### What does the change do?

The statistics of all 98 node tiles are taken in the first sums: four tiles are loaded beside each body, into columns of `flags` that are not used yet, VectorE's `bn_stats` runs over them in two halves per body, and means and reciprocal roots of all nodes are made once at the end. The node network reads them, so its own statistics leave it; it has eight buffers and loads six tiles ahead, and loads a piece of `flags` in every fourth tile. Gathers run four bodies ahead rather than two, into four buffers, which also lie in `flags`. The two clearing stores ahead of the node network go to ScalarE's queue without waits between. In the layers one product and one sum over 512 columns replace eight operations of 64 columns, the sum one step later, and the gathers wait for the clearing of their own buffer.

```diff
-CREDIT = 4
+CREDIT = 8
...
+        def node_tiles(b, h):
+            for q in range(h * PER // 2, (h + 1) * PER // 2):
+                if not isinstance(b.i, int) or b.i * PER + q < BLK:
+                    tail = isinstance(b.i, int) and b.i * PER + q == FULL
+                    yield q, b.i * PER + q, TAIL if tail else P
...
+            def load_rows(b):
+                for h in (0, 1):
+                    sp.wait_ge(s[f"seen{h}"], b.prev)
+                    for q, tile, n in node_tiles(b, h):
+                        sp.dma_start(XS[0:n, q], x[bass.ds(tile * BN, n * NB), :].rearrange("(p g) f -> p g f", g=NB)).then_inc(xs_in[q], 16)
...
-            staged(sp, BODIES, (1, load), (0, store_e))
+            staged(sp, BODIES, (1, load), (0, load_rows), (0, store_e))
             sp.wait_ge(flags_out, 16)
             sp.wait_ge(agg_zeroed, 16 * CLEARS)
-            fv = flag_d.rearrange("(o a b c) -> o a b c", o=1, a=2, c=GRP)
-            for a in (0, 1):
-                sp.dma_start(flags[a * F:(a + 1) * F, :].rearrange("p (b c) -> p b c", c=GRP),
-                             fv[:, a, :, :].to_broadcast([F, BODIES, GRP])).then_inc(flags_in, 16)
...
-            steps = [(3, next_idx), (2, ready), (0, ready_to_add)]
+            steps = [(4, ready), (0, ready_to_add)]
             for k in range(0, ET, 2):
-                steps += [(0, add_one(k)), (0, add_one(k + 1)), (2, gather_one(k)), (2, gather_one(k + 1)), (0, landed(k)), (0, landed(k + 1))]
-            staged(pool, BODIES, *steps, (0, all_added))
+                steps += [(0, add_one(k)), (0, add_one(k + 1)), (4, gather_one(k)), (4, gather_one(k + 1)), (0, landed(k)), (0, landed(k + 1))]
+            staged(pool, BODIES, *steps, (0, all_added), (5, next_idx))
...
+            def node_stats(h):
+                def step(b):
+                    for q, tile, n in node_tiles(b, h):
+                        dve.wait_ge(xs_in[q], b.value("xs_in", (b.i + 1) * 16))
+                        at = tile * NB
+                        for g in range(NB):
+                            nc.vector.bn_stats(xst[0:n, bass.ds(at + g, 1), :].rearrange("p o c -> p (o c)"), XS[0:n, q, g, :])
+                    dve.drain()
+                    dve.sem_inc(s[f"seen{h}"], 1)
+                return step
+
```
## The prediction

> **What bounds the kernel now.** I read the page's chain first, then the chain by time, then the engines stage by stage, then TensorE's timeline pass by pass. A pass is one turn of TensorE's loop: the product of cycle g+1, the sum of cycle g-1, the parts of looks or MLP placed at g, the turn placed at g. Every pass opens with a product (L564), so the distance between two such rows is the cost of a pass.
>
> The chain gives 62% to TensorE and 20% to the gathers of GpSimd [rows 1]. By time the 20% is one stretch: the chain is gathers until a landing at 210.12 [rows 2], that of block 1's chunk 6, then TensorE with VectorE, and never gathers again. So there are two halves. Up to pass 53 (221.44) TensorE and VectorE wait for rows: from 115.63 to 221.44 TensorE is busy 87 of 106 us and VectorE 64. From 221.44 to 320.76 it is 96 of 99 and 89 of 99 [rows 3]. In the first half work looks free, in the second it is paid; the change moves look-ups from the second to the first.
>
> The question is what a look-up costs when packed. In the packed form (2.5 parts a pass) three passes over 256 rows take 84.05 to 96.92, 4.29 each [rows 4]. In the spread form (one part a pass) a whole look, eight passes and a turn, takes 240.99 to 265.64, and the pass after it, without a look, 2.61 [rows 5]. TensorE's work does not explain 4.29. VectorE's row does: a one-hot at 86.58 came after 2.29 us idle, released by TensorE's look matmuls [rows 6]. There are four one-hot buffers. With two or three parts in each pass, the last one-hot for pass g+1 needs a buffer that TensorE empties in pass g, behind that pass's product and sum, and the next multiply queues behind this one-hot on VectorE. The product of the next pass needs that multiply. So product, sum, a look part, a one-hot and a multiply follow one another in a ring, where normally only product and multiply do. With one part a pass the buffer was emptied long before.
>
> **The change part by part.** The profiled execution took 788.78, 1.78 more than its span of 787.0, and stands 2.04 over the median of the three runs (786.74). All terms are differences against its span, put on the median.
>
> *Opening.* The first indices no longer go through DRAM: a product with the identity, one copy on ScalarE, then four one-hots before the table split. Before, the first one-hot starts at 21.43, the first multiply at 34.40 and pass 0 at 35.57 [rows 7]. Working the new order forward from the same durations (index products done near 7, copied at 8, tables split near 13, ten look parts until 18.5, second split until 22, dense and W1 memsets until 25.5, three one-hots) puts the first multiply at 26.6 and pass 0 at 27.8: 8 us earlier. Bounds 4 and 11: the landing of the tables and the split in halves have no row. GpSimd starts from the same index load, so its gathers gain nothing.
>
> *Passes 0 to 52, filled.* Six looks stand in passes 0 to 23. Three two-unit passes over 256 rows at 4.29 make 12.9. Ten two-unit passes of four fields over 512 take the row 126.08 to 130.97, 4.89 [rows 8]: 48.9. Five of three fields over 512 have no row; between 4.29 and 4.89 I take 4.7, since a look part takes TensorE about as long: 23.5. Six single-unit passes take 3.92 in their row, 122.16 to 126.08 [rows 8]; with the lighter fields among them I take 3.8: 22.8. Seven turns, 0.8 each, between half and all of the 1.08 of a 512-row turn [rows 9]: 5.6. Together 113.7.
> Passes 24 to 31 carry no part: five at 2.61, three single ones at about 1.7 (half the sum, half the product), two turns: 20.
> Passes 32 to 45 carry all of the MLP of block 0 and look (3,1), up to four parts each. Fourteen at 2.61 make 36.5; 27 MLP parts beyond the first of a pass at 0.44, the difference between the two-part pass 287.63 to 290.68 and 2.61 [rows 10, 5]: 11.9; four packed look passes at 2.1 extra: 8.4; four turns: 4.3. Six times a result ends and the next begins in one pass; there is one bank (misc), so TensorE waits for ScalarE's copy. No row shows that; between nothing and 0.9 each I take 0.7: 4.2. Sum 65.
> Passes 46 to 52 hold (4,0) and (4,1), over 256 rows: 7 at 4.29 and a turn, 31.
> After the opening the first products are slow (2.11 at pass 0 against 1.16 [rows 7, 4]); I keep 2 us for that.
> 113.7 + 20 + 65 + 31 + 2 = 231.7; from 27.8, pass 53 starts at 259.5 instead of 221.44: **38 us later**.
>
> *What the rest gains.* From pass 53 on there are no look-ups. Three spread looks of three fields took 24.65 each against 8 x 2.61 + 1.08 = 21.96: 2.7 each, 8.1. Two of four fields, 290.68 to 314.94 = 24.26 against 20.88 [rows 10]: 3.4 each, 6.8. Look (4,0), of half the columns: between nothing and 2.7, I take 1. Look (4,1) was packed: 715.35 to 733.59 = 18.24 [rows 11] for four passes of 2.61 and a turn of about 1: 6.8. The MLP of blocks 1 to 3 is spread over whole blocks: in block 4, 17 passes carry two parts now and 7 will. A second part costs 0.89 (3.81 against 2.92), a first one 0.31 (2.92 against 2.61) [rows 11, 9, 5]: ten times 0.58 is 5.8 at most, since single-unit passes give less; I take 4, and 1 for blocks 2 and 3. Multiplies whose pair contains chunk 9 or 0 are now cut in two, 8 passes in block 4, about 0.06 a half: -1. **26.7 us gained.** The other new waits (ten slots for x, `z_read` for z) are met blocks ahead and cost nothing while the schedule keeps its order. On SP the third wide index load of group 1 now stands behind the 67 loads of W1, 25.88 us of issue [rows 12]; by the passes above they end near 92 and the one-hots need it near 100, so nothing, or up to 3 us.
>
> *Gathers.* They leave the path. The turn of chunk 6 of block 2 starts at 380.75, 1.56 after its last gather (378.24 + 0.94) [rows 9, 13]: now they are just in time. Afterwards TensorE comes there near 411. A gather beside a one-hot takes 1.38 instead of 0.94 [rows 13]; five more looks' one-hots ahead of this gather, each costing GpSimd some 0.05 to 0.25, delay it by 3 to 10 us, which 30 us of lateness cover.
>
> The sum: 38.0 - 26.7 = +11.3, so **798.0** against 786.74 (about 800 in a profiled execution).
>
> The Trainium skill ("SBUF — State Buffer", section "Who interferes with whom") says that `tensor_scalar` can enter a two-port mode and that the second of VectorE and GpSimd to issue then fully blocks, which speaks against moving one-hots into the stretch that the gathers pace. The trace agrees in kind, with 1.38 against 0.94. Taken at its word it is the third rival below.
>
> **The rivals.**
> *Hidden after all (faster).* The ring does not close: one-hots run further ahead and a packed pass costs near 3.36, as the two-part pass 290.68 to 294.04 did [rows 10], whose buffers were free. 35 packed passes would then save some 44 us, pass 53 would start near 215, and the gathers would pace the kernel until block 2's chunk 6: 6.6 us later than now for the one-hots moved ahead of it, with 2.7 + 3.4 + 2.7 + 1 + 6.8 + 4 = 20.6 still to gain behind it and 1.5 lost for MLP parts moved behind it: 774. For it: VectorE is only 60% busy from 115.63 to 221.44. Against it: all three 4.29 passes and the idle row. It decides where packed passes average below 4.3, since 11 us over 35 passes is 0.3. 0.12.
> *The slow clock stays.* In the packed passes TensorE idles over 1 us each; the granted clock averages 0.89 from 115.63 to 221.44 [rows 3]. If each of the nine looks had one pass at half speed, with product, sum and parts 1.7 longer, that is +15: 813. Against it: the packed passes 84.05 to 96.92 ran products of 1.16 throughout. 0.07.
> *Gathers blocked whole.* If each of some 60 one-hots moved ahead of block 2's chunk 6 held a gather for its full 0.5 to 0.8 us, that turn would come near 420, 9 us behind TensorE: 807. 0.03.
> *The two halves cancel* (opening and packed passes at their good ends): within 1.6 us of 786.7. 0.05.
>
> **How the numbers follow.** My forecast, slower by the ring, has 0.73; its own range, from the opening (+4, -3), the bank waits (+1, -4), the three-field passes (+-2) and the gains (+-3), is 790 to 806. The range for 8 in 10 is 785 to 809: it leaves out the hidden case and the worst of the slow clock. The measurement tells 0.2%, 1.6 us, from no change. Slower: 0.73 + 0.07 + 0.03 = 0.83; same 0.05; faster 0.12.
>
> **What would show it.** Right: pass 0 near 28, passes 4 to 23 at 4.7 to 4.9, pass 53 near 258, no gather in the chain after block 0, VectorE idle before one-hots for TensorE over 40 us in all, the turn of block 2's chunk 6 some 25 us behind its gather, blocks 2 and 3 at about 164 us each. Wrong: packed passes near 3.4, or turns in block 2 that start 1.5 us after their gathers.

--------------------------------

YOUR ASSIGNMENT -
Return, word for word, the lines of the data above from the line with "on the median." through the line with "two turns: 20.", inclusive.

ANSWER TO THIS TASK -
> **The change part by part.** The profiled execution took 788.78, 1.78 more than its span of 787.0, and stands 2.04 over the median of the three runs (786.74). All terms are differences against its span, put on the median.
>
> *Opening.* The first indices no longer go through DRAM: a product with the identity, one copy on ScalarE, then four one-hots before the table split. Before, the first one-hot starts at 21.43, the first multiply at 34.40 and pass 0 at 35.57 [rows 7]. Working the new order forward from the same durations (index products done near 7, copied at 8, tables split near 13, ten look parts until 18.5, second split until 22, dense and W1 memsets until 25.5, three one-hots) puts the first multiply at 26.6 and pass 0 at 27.8: 8 us earlier. Bounds 4 and 11: the landing of the tables and the split in halves have no row. GpSimd starts from the same index load, so its gathers gain nothing.
>
> *Passes 0 to 52, filled.* Six looks stand in passes 0 to 23. Three two-unit passes over 256 rows at 4.29 make 12.9. Ten two-unit passes of four fields over 512 take the row 126.08 to 130.97, 4.89 [rows 8]: 48.9. Five of three fields over 512 have no row; between 4.29 and 4.89 I take 4.7, since a look part takes TensorE about as long: 23.5. Six single-unit passes take 3.92 in their row, 122.16 to 126.08 [rows 8]; with the lighter fields among them I take 3.8: 22.8. Seven turns, 0.8 each, between half and all of the 1.08 of a 512-row turn [rows 9]: 5.6. Together 113.7.
> Passes 24 to 31 carry no part: five at 2.61, three single ones at about 1.7 (half the sum, half the product), two turns: 20.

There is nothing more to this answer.